There was silence for many minutes. Prue laid her hand gently upon the head of our guest, whose eyes were closed, and who breathed softly, like an infant in sleeping. Perhaps, in all the long years of anguish since that hour, no tender hand had touched his brow, nor wiped away the damps of a bitter sorrow. Perhaps the tender, maternal fingers of my wife soothed his weary head with the conviction that he felt the hand of his mother playing with the long hair of her boy in the soft West Indian morning. Perhaps it was only the natural relief of expressing a pent-up sorrow. When he spoke again, it was with the old, subdued tone, and the air of quaint solemnity.
“These things were matters of long, long ago, and I came to this country soon after. I brought with me, premature age, a past of melancholy memories, and the magic spectacles. I had become their slave. I had nothing more to fear. Having seen myself, I was compelled to see others, properly to understand my relations to them.

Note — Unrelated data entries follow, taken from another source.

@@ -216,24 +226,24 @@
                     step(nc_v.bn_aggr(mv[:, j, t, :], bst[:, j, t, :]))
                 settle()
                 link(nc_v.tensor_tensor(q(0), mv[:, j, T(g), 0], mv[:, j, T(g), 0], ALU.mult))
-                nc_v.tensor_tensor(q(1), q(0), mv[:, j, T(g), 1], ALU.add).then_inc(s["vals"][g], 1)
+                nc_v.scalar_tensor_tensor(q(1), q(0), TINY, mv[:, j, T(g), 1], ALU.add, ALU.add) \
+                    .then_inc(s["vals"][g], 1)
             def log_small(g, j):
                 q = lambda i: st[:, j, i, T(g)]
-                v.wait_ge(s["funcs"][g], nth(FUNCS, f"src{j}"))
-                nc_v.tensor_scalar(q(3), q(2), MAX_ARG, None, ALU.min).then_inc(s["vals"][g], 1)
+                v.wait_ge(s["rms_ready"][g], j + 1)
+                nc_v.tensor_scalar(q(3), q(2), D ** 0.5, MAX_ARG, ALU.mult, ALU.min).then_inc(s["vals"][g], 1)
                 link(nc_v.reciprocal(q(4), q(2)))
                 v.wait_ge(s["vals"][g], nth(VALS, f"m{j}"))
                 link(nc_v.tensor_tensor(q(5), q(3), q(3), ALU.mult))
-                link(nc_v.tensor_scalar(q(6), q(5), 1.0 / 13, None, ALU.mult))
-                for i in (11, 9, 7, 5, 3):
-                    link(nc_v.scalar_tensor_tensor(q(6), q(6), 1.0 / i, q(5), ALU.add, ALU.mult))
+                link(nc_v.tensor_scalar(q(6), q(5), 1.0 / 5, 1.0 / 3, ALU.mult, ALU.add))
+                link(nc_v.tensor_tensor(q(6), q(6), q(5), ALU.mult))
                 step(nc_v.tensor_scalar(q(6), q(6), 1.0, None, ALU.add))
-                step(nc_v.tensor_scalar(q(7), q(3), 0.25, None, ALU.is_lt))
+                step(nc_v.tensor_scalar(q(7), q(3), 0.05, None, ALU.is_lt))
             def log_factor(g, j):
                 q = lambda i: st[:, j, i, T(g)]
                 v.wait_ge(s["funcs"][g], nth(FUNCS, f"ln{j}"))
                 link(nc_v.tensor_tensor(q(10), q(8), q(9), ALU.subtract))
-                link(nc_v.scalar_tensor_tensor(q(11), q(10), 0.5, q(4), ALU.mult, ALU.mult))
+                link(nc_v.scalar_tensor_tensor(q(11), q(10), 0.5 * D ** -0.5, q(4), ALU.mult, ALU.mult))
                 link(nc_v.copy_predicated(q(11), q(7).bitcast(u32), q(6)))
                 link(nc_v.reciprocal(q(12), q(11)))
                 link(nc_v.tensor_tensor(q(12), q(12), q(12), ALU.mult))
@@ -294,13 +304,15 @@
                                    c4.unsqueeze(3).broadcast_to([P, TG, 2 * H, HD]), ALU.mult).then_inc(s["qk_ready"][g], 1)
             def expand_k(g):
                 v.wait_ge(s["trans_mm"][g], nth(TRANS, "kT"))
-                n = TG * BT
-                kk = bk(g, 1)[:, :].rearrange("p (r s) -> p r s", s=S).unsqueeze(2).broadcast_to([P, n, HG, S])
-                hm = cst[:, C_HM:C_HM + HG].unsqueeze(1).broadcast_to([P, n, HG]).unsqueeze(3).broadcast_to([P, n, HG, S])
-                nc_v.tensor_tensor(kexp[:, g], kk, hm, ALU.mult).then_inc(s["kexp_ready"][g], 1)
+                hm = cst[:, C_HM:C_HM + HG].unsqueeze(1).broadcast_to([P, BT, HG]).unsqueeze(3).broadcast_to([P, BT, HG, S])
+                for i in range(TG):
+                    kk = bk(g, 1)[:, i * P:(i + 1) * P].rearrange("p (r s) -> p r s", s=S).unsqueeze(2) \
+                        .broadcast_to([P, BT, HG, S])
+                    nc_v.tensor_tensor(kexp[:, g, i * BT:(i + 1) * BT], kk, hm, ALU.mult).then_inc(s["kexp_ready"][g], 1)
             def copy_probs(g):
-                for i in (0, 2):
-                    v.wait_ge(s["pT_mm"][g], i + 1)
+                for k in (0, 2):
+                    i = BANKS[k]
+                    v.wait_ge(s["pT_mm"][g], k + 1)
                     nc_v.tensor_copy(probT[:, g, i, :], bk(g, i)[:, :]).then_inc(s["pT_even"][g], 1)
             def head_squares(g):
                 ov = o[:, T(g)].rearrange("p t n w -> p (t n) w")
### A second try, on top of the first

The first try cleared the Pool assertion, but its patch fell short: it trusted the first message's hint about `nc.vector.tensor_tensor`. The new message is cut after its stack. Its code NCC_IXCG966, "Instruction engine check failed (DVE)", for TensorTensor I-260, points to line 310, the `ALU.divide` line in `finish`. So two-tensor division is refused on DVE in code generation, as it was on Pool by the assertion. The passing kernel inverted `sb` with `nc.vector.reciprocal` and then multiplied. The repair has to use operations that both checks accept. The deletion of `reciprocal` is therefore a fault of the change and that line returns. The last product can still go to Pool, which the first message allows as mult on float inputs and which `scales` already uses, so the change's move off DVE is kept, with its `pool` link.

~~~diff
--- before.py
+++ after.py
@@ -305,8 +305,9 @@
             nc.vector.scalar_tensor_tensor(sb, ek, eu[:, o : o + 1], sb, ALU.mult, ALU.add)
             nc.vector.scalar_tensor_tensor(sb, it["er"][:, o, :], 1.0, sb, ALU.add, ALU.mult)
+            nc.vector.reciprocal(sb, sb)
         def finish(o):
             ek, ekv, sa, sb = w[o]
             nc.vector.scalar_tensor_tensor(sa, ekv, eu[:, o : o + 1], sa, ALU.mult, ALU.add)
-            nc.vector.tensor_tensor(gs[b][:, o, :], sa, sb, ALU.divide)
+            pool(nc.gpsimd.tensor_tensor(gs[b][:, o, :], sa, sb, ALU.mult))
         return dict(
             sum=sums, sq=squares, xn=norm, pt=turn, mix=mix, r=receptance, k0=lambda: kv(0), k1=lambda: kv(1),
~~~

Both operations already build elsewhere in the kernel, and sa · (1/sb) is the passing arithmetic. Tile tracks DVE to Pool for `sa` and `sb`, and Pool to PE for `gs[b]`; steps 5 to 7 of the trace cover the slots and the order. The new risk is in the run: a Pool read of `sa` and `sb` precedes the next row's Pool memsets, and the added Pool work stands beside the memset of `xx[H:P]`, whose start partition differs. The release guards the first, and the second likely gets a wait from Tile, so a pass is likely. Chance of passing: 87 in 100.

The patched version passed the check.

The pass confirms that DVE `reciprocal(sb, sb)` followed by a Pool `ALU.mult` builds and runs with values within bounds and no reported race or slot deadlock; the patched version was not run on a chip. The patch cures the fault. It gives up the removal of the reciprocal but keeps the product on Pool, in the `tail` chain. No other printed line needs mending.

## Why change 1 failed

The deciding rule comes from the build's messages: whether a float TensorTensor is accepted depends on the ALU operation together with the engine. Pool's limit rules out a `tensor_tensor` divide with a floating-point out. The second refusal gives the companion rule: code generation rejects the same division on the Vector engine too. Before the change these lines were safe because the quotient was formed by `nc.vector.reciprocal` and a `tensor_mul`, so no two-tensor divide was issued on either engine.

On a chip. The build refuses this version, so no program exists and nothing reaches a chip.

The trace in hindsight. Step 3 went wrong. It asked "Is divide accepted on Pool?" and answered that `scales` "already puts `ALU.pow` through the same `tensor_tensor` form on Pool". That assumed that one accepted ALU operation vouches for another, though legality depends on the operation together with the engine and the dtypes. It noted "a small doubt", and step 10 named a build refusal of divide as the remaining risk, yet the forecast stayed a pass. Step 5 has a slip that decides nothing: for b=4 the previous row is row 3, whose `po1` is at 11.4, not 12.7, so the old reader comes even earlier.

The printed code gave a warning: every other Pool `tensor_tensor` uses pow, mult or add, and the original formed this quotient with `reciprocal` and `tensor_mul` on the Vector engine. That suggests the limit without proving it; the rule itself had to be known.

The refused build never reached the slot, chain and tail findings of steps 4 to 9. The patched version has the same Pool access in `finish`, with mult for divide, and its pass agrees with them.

The lights that cheer the future of other men had gone out for me. My eyes were those of an exile turned backwards upon the receding shore, and not forwards with hope upon the ocean. I mingled with men, but with little pleasure. There are but many varieties of a few types. I did not find those I came to clearer sighted than those I had left behind. I heard men called shrewd and wise, and report said they were highly intelligent and successful. But when I looked at them through my glasses, I found no halo of real manliness. My finest sense detected no aroma of purity and principle; but I saw only a fungus that had fattened and spread in a night. They all went to the theater to see actors upon the stage. I went to see actors in the boxes, so consummately cunning, that the others did not know they were acting, and they did not suspect it themselves.

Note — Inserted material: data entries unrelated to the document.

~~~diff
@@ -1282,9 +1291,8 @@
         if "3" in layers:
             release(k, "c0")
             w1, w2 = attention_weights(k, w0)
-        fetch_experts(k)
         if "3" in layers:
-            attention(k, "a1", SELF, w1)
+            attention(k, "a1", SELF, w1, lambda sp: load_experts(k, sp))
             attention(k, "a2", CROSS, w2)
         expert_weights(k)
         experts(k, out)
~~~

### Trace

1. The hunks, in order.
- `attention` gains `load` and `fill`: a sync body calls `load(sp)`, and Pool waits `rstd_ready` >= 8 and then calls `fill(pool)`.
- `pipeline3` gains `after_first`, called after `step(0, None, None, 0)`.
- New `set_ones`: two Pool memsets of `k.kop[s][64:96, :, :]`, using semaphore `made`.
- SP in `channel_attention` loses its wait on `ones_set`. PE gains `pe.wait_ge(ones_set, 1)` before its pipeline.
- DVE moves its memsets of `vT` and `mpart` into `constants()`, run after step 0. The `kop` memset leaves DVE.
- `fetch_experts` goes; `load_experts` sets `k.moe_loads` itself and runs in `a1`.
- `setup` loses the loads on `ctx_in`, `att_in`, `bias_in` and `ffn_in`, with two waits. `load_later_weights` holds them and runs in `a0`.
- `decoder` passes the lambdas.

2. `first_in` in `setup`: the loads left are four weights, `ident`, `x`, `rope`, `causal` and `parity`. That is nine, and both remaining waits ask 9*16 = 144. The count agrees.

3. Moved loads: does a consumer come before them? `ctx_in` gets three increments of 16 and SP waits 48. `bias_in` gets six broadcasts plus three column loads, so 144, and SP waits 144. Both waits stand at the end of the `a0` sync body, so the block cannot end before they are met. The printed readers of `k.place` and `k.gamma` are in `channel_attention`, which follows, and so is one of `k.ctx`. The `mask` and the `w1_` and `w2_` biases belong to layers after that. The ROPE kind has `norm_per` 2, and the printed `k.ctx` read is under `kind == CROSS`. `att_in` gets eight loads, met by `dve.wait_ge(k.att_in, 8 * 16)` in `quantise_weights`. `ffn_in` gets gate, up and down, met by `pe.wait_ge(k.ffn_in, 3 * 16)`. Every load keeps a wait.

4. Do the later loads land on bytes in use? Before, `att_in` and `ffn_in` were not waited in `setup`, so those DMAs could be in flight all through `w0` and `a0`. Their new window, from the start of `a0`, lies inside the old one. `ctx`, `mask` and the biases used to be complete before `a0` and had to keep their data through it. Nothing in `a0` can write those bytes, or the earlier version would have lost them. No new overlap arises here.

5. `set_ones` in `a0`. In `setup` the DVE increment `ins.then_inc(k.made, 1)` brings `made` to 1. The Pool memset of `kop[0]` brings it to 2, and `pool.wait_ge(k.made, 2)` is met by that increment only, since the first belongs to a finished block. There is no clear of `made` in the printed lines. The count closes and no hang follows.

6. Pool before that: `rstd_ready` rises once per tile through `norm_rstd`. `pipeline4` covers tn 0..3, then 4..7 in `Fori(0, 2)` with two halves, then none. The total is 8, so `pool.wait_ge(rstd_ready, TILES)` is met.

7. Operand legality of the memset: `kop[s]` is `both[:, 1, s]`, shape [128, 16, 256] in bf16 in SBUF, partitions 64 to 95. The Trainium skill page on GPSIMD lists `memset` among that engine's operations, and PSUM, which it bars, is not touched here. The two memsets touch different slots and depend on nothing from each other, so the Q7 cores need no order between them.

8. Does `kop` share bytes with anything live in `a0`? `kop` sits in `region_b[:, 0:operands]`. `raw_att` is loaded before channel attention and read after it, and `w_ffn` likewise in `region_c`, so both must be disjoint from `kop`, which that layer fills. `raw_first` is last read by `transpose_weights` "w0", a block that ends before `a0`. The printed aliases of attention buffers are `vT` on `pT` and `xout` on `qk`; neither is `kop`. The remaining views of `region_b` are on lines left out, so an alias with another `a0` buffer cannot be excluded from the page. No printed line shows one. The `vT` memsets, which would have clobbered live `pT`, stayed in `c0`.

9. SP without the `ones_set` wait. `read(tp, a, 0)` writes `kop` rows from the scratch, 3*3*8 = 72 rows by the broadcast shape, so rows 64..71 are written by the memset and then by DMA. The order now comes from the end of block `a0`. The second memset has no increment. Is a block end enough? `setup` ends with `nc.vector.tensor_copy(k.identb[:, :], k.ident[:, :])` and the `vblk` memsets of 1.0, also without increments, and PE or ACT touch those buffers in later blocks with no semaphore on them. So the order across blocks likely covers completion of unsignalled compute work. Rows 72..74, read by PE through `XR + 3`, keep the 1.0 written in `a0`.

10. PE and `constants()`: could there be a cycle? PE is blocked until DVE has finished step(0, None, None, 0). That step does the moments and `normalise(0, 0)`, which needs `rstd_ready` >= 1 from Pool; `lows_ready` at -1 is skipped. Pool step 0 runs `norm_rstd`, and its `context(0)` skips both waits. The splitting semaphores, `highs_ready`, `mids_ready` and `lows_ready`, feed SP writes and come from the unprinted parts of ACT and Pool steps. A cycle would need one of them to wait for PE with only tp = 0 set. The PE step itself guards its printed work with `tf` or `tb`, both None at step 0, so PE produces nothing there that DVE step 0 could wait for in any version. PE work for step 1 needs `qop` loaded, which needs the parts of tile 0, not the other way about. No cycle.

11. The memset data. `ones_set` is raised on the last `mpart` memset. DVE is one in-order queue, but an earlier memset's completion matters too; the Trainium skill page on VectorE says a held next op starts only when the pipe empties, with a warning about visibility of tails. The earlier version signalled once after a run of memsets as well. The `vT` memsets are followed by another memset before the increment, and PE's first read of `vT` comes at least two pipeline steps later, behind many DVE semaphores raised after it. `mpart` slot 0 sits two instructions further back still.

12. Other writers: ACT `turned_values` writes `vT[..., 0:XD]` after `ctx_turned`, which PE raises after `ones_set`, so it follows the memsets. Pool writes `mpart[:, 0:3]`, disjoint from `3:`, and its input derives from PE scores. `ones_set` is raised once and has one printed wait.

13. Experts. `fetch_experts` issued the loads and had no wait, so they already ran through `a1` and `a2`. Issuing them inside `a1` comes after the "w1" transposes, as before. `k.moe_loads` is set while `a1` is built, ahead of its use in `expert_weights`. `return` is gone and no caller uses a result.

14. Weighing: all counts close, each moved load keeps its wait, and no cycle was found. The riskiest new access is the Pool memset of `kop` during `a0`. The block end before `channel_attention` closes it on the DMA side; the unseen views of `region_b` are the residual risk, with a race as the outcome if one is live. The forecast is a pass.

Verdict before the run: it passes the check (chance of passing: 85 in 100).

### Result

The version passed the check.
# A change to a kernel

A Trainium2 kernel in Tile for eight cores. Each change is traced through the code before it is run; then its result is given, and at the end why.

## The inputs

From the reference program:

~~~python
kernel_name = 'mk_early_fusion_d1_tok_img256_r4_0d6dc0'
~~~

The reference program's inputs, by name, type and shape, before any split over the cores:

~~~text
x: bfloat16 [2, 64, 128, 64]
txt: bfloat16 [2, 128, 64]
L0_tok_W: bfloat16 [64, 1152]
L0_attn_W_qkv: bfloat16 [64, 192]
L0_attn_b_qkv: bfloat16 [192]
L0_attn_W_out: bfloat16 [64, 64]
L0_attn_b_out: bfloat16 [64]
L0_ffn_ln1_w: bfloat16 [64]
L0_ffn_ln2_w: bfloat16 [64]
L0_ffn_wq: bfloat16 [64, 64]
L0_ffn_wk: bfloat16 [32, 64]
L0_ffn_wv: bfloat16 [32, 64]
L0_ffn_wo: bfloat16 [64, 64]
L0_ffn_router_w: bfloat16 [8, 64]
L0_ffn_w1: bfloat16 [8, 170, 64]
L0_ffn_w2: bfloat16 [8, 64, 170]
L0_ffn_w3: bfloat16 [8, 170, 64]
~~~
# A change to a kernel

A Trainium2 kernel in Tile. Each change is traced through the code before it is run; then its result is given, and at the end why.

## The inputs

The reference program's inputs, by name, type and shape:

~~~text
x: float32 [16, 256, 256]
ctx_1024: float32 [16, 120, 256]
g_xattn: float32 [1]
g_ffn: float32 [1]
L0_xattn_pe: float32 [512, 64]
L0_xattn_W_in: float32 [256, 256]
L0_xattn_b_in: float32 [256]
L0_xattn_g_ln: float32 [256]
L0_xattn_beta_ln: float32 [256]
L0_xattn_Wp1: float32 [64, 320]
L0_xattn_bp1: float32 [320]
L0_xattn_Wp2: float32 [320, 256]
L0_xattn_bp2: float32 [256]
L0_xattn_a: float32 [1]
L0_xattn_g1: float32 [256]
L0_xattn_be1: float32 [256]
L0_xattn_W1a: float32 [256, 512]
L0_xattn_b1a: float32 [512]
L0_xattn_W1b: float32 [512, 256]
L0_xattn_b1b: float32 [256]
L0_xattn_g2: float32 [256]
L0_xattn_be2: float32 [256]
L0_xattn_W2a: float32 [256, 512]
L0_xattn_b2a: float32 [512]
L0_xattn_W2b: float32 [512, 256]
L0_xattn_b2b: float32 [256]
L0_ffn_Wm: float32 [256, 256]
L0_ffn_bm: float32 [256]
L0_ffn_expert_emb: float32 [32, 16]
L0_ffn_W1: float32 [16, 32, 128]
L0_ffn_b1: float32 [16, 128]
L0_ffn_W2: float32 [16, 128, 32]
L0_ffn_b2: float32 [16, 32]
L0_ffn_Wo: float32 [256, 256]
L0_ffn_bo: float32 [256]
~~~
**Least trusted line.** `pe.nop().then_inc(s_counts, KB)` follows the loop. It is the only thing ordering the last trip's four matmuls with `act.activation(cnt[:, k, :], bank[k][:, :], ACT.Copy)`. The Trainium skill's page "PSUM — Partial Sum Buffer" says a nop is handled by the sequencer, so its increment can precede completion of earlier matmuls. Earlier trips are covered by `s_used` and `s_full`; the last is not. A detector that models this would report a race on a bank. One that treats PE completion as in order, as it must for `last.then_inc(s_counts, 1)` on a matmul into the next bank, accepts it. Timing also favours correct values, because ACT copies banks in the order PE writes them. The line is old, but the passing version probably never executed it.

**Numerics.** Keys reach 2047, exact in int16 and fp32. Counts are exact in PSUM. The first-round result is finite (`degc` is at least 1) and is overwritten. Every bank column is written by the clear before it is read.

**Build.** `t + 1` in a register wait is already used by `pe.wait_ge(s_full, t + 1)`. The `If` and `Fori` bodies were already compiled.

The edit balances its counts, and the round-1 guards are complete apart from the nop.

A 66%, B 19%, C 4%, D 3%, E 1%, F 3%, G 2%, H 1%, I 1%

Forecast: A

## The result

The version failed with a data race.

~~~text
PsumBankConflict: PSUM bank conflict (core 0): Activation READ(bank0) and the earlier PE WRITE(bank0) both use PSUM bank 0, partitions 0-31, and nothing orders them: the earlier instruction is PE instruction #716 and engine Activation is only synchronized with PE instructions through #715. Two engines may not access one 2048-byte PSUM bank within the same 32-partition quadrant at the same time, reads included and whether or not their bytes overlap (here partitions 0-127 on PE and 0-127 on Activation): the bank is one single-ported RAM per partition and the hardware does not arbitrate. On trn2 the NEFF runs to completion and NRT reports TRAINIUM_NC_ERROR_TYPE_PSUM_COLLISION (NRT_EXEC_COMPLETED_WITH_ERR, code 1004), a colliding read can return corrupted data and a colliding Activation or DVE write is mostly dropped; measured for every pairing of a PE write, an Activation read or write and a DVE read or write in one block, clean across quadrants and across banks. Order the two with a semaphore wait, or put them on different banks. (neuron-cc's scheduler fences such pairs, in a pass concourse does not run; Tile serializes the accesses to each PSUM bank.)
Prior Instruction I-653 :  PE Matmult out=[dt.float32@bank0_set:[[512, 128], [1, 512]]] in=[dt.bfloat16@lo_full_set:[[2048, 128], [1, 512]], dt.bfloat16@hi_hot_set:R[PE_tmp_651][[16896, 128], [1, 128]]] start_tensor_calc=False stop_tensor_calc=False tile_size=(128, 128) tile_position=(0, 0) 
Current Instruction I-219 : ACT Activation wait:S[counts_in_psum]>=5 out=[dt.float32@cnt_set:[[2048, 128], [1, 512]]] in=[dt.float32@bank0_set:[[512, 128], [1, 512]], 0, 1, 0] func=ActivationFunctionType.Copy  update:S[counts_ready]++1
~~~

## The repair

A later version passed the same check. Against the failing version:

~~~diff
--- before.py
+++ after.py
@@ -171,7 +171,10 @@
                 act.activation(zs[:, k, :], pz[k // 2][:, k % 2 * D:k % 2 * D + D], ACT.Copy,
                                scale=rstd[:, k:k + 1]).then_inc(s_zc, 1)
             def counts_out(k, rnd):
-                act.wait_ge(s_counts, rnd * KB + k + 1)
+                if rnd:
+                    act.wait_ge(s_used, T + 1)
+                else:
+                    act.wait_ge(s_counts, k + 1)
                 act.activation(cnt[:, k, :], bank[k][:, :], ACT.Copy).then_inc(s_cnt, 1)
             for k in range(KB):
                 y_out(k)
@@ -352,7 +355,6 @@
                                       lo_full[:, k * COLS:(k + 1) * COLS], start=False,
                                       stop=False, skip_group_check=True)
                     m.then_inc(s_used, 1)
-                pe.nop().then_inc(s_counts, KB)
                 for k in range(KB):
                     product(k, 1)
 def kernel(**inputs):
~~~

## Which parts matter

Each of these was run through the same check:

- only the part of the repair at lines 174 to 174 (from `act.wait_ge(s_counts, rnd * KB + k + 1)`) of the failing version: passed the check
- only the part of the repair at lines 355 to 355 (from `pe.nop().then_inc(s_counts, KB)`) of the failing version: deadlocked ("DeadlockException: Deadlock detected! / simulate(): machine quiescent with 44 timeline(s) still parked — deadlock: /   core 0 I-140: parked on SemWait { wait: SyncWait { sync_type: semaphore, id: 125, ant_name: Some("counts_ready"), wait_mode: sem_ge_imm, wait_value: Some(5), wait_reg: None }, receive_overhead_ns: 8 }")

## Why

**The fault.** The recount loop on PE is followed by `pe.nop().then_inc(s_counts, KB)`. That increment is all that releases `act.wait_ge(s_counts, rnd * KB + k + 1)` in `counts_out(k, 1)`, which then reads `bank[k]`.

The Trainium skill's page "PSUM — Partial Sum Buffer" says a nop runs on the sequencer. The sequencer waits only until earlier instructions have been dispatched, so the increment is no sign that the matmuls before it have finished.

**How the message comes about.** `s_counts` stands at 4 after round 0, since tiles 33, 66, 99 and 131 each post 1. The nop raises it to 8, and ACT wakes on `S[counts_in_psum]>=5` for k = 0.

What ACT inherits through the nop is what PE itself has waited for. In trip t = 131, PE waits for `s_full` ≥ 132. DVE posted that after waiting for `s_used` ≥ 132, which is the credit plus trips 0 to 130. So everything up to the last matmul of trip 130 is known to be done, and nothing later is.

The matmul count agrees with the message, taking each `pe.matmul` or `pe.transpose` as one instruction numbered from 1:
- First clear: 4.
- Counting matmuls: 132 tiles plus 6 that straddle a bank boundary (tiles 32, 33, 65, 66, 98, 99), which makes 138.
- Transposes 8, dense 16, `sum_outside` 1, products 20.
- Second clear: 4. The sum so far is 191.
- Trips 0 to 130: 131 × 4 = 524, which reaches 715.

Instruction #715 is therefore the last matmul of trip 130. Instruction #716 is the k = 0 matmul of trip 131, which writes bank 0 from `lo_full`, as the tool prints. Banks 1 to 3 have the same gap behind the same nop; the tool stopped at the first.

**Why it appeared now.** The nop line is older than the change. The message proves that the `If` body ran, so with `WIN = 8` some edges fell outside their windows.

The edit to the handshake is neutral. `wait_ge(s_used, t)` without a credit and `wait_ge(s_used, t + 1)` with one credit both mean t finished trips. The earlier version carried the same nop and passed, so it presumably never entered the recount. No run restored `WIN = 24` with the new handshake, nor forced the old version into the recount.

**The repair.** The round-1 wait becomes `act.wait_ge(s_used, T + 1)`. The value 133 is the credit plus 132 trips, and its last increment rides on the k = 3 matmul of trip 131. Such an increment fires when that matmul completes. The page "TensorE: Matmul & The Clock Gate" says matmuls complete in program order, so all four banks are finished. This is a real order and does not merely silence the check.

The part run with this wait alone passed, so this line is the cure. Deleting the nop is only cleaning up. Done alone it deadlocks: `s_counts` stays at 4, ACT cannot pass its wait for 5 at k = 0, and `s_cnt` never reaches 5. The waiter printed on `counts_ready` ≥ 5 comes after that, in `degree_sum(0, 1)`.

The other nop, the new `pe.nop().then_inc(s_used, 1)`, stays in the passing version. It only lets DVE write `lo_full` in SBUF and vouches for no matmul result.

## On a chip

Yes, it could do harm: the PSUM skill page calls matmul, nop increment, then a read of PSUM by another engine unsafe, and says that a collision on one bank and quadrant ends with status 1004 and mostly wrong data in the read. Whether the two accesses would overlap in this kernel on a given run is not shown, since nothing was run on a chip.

“Perhaps you wonder it did not make me misanthropical. My dear friends, do not forget that I had seen myself. It made me compassionate, not cynical. Of course I could not value highly the ordinary standards of success and excellence. When I went to church and saw a thin, blue, artificial flower, or a great sleepy cushion expounding the beauty of holiness to pews full of eagles, half-eagles, and threepences, however adroitly concealed in broadcloth and boots: or saw an onion in an Easter bonnet weeping over the sins of Magdalen, I did not feel as they felt who saw in all this, not only propriety, but piety. Or when at public meetings an eel stood up on end, and wriggled and squirmed lithely in every direction, and declared that, for his part, he went in for rainbows and hot water—how could I help seeing that he was still black and loved a slimy pool?